Which of the following statements about Cushing’s disease is true?
Now, the correct answer is likely to be the one that correctly identifies the cause. Let me think. The options aren't provided, but common true statements about Cushing's disease include that it's due to a pituitary tumor, which leads to increased ACTH, which then causes bilateral adrenal hyperplasia. The adrenal glands are responding to the excess ACTH, so they become hyperplastic, not atrophied. Also, treatment involves addressing the pituitary tumor, maybe with surgery like transsphenoidal resection.
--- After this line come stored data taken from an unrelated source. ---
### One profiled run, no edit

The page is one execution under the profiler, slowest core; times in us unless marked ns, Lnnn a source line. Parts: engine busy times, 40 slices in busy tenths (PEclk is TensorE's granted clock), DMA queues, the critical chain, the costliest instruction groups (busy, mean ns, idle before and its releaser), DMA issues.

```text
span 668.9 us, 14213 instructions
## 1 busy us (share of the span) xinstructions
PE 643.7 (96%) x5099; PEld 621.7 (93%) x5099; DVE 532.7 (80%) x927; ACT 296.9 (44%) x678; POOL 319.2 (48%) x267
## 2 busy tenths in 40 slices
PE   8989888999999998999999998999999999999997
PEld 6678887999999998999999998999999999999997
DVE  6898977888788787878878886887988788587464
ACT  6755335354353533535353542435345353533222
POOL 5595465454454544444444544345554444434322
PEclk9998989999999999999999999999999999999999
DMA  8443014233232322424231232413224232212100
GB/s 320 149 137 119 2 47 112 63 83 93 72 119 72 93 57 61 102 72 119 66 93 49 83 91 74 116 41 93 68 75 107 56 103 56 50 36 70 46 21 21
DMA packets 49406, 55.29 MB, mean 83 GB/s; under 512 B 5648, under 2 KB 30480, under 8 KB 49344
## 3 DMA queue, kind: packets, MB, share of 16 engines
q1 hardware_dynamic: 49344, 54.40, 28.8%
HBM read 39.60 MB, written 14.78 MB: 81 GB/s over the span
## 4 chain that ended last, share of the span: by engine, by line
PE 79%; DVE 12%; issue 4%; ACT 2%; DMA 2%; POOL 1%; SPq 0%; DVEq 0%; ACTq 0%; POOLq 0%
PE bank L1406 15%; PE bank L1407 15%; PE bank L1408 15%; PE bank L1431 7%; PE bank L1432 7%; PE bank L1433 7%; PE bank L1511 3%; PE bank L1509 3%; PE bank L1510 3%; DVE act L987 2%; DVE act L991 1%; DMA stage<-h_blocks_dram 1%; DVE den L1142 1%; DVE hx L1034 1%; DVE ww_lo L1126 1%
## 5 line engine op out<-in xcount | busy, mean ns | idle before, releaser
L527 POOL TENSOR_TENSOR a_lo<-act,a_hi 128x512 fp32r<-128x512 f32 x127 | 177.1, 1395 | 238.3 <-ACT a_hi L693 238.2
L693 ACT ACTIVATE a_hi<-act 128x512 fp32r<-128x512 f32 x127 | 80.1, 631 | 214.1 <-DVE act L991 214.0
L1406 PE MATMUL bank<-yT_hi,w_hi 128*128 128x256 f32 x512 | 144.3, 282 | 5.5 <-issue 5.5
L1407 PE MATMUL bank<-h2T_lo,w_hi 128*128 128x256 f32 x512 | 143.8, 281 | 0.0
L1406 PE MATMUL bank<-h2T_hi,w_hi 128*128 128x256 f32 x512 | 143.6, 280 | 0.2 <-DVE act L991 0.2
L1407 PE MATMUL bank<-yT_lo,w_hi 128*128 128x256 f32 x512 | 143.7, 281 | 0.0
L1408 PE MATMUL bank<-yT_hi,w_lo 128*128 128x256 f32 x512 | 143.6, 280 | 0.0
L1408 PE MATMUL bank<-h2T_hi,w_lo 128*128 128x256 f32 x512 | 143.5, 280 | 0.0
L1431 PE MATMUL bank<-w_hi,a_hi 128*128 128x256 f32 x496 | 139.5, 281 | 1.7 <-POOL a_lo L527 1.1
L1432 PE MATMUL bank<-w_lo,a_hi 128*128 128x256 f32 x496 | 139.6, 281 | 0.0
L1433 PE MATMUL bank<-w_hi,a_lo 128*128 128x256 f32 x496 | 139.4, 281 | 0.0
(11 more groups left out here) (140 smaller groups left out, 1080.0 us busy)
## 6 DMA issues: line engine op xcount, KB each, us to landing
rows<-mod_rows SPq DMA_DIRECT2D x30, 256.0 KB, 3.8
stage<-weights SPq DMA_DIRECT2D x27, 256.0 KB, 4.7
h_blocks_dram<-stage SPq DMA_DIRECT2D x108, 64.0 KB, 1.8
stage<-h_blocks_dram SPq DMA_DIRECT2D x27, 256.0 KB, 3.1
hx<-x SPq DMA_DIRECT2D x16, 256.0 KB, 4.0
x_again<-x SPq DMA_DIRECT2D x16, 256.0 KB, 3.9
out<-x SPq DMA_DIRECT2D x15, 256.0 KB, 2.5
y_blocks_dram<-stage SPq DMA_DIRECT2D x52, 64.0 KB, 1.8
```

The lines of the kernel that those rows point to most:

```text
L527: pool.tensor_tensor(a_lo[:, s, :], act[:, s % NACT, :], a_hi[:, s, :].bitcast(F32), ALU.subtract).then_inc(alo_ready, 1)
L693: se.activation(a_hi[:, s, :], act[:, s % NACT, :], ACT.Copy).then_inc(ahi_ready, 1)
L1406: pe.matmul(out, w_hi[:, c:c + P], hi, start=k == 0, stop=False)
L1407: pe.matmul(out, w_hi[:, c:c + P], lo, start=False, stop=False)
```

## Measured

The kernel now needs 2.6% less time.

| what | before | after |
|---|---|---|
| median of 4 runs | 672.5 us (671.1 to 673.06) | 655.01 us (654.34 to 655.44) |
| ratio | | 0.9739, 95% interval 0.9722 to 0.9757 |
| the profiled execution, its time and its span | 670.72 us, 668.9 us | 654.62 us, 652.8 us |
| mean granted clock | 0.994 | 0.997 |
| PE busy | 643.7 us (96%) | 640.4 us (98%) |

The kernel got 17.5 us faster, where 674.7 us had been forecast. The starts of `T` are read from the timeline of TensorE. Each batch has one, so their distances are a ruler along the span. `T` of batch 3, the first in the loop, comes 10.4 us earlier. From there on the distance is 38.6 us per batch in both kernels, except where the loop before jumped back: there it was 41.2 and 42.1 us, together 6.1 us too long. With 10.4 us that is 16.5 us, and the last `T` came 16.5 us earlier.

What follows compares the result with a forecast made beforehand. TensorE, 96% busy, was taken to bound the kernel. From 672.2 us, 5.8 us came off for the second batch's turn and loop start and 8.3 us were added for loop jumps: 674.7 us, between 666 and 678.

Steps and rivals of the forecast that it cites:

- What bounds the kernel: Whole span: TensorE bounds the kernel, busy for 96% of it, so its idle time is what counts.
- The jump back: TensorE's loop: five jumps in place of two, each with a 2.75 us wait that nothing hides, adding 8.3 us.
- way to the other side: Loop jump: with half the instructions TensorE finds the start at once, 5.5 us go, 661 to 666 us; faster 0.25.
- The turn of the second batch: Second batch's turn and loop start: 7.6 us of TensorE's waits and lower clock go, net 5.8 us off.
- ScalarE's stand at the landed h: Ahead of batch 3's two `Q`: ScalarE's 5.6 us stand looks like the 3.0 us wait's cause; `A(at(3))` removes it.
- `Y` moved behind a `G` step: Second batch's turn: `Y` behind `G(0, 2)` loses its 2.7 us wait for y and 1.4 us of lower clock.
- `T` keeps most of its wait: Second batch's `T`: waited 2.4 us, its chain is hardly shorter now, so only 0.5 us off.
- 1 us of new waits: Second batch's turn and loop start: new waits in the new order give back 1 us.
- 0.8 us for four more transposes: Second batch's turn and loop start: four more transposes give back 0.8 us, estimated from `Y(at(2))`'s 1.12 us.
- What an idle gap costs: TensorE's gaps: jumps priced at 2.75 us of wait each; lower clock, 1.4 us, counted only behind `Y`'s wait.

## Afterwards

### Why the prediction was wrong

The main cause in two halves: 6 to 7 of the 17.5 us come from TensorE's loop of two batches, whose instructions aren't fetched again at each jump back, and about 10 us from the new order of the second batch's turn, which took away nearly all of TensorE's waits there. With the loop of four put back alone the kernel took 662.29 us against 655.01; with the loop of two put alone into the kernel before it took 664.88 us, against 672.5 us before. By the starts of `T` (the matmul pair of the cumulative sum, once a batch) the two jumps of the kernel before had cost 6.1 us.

For the incorrect options, common distractors might be: adrenal tumors (which cause Cushing's syndrome but not disease), ectopic ACTH production (like from small cell lung cancer), or exogenous steroid use. Another wrong option could be that the adrenal glands are atrophied, which would be the case in exogenous Cushing's due to long-term steroid use, not in Cushing's disease. Also, maybe an option stating that it's caused by a pheochromocytoma, which is a different condition.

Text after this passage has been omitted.